Suppose that a particular semaphore implementation uses a LIFO stack of threads for each semaphore. When a thread blocks on a semaphore in a P operation, its ID is pushed onto the stack.
Similarly, the V operation pops the top thread ID from the stack and restarts that thread.
Given this stack implementation, an adversarial(对抗) writer in its critical section could simply wait until another writer blocks on the semaphore before releasing the semaphore. In this scenario, a waiting reader might wait forever as two writers passed control back and forth.
Notice that although it might seem more intuitive to use a FIFO queue rather than a LIFO stack, using such a stack is not incorrect and does not violate the semantics of the P and V operations.
5
Let p denote the number of producers, c the number of consumers, and n the buffer size in units of items.
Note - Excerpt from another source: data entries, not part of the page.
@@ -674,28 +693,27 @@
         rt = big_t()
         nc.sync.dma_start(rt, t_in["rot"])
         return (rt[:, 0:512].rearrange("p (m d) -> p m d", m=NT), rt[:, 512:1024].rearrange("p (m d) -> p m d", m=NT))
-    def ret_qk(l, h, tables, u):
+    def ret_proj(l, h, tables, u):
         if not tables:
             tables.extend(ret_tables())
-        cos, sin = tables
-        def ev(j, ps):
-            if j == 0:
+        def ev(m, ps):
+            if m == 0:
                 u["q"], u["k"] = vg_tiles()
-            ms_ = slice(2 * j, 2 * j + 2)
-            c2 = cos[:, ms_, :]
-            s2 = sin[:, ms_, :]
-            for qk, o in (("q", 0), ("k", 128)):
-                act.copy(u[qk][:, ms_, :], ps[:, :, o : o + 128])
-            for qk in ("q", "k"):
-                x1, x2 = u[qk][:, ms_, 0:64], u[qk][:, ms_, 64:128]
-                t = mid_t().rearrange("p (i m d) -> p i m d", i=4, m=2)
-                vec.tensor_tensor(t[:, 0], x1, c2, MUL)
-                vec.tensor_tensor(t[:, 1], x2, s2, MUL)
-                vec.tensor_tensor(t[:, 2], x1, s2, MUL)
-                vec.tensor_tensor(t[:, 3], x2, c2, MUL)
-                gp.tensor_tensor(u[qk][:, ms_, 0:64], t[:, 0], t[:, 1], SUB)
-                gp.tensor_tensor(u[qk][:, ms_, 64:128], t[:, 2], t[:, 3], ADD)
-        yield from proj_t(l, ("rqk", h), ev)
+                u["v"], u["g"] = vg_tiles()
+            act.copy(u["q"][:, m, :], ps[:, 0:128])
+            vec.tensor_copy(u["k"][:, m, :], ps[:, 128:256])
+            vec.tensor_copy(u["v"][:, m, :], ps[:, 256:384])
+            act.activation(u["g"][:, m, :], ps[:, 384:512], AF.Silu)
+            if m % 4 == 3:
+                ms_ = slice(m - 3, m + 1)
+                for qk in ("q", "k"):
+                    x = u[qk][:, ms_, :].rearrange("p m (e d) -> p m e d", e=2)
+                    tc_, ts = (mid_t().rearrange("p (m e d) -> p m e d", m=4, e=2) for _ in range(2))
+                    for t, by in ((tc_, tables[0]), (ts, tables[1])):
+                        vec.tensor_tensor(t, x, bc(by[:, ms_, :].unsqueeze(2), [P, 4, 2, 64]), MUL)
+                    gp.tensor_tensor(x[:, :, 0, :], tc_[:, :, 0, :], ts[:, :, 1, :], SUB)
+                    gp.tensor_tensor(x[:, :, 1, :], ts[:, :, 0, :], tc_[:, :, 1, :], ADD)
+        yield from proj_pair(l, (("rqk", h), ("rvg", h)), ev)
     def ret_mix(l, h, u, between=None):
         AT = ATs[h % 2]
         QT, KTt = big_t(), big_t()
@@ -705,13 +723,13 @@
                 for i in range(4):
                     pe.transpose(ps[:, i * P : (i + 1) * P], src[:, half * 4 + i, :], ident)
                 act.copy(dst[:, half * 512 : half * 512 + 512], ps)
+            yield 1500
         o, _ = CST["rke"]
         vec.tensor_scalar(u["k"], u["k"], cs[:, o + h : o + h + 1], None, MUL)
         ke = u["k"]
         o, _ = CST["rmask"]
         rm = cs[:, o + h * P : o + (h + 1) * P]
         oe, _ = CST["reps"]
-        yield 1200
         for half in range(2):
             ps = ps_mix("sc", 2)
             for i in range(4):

For each of the following scenarios, indicate whether the mutex semaphore in sbuf_insert and sbuf_remove is necessary or not.
A. p=1,c=1,n>1
B. p=1,c=1,n=1
C. p>1,c>1,n=1
A. p = 1, c = 1, n > 1: Yes, the mutex semaphore is necessary because the producer and consumer can concurrently access the buffer.
B. p = 1, c = 1, n = 1: No, the mutex semaphore is not necessary in this case, because a nonempty buffer is equivalent to a full buffer. When the buffer contains an item, the producer is blocked. When the buffer is empty, the consumer is blocked. So at any point in time, only a single thread can access the buffer, and thus mutual exclusion is guaranteed without using the mutex.
C. p > 1, c > 1, n = 1: No, the mutex semaphore is not necessary in this case either, by the same argument as the previous case.
6
In the process-based server in Figure 12.5, we were careful to close the connected descriptor in two places: the parent and child processes.
However, in the threads- based server in Figure 12.14, we only closed the connected descriptor in one place: the peer thread. Why?
Since threads run in the same process, they all share the same descriptor table. No matter how many threads use the connected descriptor, the reference count for the connected descriptor’s file table is equal to 1. Thus, a single close operation is sufficient to free the memory resources associated with the connected descriptor when we are through with it.
7
After the parent closes the connected descriptor in line 33 of the concurrent server in Figure 12.5, the child is still able to communicate with the client using its copy of the descriptor. Why?
When the parent forks the child, it gets a copy of the connected descriptor and the reference count for the associated file table is incremented from 1 to 2.
When the parent closes its copy of the descriptor, the reference count is decremented from 2 to 1.
Since the kernel will not close a file until the reference counter in its file table goes to 0, the child’s end of the connection stays open.
8
If we were to delete line 30 of Figure 12.5, which closes the connected descriptor, the code would still be correct, in the sense that there would be no memory leak. Why?
When a process terminates for any reason, the kernel closes all open descriptors.
Thus, the child’s copy of the connected file descriptor will be closed automatically when the child exits.
9
In most Unix systems, typing ctrl-d indicates EOF on standard input.
What happens if you type ctrl-d to the program in Figure 12.6 while it is blocked in the call to select?
Recall that a descriptor is ready for reading if a request to read 1 byte from that descriptor would not block.
If EOF becomes true on a descriptor, then the descriptor is ready for reading because the read operation will return immediately with a zero return code indicating EOF.
Thus, typing ctrl-d causes the select function to return with descriptor 0 in the ready set.